The entries below contain a line with "and 15, one" and a line with "- DVE: matching". Retype exactly everything from the first down to the second, both included, and nothing else.

[GIVEN INFORMATION]

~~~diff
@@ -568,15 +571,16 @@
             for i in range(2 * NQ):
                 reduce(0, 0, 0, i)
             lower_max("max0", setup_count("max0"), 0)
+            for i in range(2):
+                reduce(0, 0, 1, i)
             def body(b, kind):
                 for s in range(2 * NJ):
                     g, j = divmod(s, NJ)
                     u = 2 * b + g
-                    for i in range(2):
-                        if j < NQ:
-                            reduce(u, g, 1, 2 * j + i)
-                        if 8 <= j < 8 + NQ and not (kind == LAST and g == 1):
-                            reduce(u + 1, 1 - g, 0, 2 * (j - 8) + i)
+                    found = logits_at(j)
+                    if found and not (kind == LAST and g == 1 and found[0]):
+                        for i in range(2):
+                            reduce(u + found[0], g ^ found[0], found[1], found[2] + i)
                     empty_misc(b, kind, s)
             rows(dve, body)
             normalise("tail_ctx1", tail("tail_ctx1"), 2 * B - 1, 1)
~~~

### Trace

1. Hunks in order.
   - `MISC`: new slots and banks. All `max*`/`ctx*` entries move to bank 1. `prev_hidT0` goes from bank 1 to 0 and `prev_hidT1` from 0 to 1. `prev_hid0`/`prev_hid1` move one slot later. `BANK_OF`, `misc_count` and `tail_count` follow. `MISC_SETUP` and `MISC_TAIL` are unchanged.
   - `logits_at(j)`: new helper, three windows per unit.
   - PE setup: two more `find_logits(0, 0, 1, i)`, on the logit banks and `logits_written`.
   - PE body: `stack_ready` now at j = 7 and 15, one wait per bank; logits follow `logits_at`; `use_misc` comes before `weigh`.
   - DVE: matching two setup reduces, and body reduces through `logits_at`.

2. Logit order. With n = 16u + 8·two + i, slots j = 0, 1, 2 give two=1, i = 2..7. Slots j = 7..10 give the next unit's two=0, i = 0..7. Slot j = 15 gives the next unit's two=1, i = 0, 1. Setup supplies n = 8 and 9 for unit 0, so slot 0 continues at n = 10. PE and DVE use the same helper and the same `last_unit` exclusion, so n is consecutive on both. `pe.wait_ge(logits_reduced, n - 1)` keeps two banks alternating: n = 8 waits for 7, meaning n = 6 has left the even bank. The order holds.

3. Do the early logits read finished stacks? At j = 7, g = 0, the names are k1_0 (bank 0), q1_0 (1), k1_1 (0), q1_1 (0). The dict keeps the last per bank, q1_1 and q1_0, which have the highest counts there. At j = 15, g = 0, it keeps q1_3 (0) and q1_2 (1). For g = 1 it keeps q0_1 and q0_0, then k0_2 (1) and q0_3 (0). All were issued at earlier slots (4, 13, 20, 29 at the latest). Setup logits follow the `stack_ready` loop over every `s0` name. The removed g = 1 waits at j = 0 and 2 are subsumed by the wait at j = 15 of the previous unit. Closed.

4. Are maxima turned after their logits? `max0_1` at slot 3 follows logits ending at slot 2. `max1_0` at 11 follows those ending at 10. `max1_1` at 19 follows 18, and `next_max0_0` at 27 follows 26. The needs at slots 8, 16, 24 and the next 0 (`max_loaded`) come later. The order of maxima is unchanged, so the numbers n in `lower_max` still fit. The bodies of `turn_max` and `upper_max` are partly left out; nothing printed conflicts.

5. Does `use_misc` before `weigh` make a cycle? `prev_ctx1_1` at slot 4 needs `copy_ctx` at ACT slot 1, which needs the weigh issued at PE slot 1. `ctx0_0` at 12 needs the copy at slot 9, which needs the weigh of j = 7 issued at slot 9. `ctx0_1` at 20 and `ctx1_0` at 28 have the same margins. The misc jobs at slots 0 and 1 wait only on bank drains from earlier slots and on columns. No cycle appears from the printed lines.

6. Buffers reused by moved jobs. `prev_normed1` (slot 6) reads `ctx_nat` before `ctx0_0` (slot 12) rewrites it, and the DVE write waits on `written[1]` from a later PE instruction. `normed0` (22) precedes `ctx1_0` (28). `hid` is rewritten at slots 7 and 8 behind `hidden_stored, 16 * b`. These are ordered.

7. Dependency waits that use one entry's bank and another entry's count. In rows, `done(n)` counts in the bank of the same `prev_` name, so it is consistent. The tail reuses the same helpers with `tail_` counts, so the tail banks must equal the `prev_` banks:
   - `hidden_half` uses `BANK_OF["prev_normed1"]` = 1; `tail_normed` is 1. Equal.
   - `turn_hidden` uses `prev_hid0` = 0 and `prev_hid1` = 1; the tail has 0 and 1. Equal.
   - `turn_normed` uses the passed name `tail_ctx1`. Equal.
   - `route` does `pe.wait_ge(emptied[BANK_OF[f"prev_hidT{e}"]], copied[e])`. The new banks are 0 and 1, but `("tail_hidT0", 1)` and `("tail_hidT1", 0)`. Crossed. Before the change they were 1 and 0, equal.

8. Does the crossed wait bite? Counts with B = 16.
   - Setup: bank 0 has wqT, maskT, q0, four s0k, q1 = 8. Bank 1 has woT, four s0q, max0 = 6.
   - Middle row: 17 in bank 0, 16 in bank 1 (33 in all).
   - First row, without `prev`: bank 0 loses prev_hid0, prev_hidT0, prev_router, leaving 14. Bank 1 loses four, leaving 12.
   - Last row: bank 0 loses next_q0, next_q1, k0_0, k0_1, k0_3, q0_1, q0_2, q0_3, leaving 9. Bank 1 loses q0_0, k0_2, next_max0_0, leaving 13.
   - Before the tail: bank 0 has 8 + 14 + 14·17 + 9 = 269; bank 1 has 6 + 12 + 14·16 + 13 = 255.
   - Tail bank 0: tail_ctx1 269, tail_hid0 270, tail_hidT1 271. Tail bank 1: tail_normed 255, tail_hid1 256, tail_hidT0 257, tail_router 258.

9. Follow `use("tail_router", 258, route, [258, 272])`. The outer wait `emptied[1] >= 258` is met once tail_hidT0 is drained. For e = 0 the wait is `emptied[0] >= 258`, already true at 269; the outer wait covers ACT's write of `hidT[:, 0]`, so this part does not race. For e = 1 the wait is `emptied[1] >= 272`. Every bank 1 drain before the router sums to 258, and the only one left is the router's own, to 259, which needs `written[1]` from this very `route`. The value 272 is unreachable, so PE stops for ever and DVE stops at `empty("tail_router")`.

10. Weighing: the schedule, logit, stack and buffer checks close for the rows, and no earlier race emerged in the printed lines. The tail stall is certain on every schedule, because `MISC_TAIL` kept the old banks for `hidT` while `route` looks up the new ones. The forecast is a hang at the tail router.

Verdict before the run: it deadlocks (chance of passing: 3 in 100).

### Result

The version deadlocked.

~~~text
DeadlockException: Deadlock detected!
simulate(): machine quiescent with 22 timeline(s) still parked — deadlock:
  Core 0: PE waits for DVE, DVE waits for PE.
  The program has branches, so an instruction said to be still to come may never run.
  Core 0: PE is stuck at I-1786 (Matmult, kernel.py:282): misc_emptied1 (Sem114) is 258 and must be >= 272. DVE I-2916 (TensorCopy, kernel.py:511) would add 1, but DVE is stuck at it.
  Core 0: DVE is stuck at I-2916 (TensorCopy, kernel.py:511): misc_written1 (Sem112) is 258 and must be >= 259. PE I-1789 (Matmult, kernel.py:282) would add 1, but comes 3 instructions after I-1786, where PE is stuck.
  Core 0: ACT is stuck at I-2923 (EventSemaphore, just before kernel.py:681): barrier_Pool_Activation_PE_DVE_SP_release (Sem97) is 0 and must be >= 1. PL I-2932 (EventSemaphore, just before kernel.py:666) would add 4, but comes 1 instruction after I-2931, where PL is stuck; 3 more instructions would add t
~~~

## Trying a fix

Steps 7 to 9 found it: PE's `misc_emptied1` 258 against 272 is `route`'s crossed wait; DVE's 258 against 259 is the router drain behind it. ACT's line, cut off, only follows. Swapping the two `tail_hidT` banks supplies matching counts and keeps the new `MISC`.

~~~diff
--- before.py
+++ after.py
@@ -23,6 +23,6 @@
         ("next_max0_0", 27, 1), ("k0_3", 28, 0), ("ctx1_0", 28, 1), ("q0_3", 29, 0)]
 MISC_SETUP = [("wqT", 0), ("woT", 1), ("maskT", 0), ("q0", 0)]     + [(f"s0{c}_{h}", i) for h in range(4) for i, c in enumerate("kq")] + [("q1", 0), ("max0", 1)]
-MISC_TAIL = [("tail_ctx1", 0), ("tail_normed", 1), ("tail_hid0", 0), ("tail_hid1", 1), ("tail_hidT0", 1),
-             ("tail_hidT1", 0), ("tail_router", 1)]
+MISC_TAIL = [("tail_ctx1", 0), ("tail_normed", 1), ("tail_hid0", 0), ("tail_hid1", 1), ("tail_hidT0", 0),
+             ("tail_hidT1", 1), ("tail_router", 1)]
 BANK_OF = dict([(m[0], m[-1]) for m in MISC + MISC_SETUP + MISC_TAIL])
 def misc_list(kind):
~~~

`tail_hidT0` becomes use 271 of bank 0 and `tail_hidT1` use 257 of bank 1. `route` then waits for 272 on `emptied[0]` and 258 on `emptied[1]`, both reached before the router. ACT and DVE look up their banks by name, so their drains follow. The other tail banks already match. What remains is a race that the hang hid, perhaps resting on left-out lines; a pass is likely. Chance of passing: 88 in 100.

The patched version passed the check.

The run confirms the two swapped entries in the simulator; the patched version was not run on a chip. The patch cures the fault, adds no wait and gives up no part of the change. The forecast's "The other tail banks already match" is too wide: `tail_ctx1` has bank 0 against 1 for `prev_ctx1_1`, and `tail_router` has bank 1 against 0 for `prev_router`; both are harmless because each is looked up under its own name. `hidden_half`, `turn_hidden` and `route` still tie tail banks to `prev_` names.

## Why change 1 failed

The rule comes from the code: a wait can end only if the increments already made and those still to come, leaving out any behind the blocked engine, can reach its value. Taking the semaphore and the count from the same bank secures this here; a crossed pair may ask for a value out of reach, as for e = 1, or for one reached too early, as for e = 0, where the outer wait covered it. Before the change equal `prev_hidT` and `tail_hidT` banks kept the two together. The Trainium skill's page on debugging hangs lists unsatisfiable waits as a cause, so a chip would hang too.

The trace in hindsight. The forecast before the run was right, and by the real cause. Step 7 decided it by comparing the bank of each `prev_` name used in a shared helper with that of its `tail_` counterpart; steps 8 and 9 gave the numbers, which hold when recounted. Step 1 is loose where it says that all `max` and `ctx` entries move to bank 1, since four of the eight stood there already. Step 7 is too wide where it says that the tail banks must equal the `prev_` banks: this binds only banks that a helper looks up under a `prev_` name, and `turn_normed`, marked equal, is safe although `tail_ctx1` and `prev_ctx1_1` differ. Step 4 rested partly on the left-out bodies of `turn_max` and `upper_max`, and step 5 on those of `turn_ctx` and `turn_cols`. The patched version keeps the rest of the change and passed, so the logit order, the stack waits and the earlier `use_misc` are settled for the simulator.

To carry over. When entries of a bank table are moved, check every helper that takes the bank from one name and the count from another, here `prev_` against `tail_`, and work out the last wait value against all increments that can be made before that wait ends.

[/GIVEN INFORMATION]

▶ RESULT OF THE TASK
   - PE body: `stack_ready` now at j = 7 and 15, one wait per bank; logits follow `logits_at`; `use_misc` comes before `weigh`.
   - DVE: matching two setup reduces, and body reduces through `logits_at`.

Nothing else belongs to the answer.